就算一项研究的设计和执行都无可挑剔, 得出的结果也可以有不同的解释。 类似制度变化或社会规范演变这样的环境因素必然会起到一些作用, 但研究者并不能充分解释这类因素的影响。 在一个国家开展一项实验得出的结果换到另一个国家可能就不成立了, 即使仍在同一个国家, 过一段时期可能也不再站得住脚。 一项研究可能同时存在上述问题中的几种。 例如, 多诺霍和列维特的论文的批评者认为: 两位作者的计算机代码中存在一个错误; 他们采用的衡量犯罪的标准美化了研究结果; 他们忽视了这样一种可能性, 那就是各州犯罪率的变化之所以存在差异, 是因为它们在堕胎法以外的因素上存在差异。 (两位研究者承认研究确实存在一个错误, 但回应说, 把干扰因素更仔细地考虑进去后, 并不会削弱结论的合理性。 )
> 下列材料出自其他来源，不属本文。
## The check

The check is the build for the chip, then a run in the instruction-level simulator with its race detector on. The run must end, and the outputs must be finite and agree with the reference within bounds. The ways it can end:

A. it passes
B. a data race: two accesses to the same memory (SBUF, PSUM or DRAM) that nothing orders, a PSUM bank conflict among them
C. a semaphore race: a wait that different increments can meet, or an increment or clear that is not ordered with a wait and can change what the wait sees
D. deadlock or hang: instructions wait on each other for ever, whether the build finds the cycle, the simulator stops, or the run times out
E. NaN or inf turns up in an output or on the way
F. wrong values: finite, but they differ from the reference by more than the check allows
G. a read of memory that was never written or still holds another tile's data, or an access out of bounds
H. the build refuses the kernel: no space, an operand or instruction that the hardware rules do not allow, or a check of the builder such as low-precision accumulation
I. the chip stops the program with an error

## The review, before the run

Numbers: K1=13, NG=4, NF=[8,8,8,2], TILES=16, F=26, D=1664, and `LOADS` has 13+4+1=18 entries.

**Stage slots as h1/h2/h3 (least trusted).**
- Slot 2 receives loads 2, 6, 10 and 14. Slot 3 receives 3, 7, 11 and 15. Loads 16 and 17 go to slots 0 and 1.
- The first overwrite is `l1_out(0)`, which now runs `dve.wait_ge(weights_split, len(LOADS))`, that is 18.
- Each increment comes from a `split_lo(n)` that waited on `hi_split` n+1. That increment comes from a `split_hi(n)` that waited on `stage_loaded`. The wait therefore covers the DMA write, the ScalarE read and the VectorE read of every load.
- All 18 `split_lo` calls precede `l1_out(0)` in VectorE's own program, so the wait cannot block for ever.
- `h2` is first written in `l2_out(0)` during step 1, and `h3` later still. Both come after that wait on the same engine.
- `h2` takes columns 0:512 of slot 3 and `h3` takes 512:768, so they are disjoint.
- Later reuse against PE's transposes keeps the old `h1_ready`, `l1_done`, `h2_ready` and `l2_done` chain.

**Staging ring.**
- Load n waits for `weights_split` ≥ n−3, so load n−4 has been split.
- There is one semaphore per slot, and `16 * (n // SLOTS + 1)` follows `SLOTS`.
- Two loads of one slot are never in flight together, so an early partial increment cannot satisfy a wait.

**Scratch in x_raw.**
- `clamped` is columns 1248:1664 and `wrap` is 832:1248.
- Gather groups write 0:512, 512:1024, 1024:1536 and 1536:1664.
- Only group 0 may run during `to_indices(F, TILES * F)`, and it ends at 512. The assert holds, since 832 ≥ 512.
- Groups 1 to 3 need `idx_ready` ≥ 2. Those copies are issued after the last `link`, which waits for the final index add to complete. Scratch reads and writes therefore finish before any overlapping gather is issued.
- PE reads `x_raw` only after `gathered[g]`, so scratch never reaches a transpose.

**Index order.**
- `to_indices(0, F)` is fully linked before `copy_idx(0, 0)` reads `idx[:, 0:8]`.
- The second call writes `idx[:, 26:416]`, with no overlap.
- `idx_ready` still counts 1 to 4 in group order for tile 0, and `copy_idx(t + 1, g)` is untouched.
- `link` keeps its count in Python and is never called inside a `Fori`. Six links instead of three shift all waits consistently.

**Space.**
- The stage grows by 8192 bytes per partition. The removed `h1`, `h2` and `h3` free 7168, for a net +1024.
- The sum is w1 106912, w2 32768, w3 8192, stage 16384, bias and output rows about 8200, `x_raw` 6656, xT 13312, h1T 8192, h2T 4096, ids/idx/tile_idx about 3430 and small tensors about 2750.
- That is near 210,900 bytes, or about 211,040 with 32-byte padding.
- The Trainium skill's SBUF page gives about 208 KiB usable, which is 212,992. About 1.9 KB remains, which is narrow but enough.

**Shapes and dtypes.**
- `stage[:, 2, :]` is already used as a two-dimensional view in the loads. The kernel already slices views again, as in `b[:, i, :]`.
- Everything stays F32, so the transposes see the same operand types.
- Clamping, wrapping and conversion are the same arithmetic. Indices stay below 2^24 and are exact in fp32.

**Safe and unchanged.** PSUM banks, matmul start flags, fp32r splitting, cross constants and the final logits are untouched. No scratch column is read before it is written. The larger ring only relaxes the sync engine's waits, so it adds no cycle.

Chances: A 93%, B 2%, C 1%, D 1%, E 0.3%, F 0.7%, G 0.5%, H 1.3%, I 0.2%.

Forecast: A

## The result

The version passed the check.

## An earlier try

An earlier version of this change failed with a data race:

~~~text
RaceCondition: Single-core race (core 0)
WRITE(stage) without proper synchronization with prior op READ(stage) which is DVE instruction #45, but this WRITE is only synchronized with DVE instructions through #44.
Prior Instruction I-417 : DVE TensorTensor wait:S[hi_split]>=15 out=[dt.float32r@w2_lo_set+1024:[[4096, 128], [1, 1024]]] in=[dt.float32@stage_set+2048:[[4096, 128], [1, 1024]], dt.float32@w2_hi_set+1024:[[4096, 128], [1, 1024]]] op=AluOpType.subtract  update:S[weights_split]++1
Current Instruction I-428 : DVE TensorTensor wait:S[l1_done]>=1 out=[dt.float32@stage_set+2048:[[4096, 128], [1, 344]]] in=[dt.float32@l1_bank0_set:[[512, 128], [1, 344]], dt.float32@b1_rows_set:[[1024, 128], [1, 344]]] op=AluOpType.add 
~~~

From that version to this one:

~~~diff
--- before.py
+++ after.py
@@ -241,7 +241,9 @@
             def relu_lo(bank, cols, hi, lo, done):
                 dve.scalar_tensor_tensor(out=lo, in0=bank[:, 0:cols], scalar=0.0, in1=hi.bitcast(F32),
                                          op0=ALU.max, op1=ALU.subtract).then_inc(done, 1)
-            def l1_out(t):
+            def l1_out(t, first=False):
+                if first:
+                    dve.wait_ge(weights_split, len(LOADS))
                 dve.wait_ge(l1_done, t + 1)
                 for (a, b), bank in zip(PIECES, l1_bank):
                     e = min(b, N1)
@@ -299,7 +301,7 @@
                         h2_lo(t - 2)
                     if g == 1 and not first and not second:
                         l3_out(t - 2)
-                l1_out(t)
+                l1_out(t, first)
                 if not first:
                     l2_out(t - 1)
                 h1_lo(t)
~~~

Small wonder that economists struggle to answer seemingly straightforward questions, such as how minimum-wage laws affect employment. In 2017 two teams of researchers released assessments of a change in Seattle』s minimum-wage laws within days of each other. Each came to wildly different conclusions (continuing an established pattern of such research).

难怪经济学家连看似简单的问题都难以作答, 比如最低工资法如何影响就业率。 2017年,两组研究人员发布了对西雅图调整最低工资法的评估, 前后只相隔几天, 但结论迥乎不同(这类研究历来都有这样的问题) 。

New techniques could help. Machine learning, in which computer programs comb through vast datasets in search of patterns, is becoming more popular in all areas of economics. A future beckons in which retailers know virtually everything about every transaction, from the competing products buyers considered before their purchases to their heart rates at the moment of payment. That could mean better predictions and policy recommendations without a smidgen of economic analysis. But pitfalls are already apparent. The algorithms used are opaque. And getting access to the richest data will require researchers to work with, or for, giant tech firms which have their own interests.

新技术也许能帮上忙。 在经济学的所有领域里, 运用计算机程序在庞大数据集中搜寻规律的机器学习技术正愈发流行。 在将来, 零售商几乎可以了解每笔交易的方方面面, 比如顾客在购买之前考虑过哪些同类产品, 他们在付款时的心率水平等等。 这也许意味著一点经济学分析都不用做, 就能做出更好的预测、 给出更好的政策建议。 但是其中的陷阱也已经显而易见。 运用的演算法不够透明。 而且, 研究者如果要使用最丰富的数据资源, 就得与科技巨头公司合作, 或者为它们工作, 而这些公司有自身的利益考量。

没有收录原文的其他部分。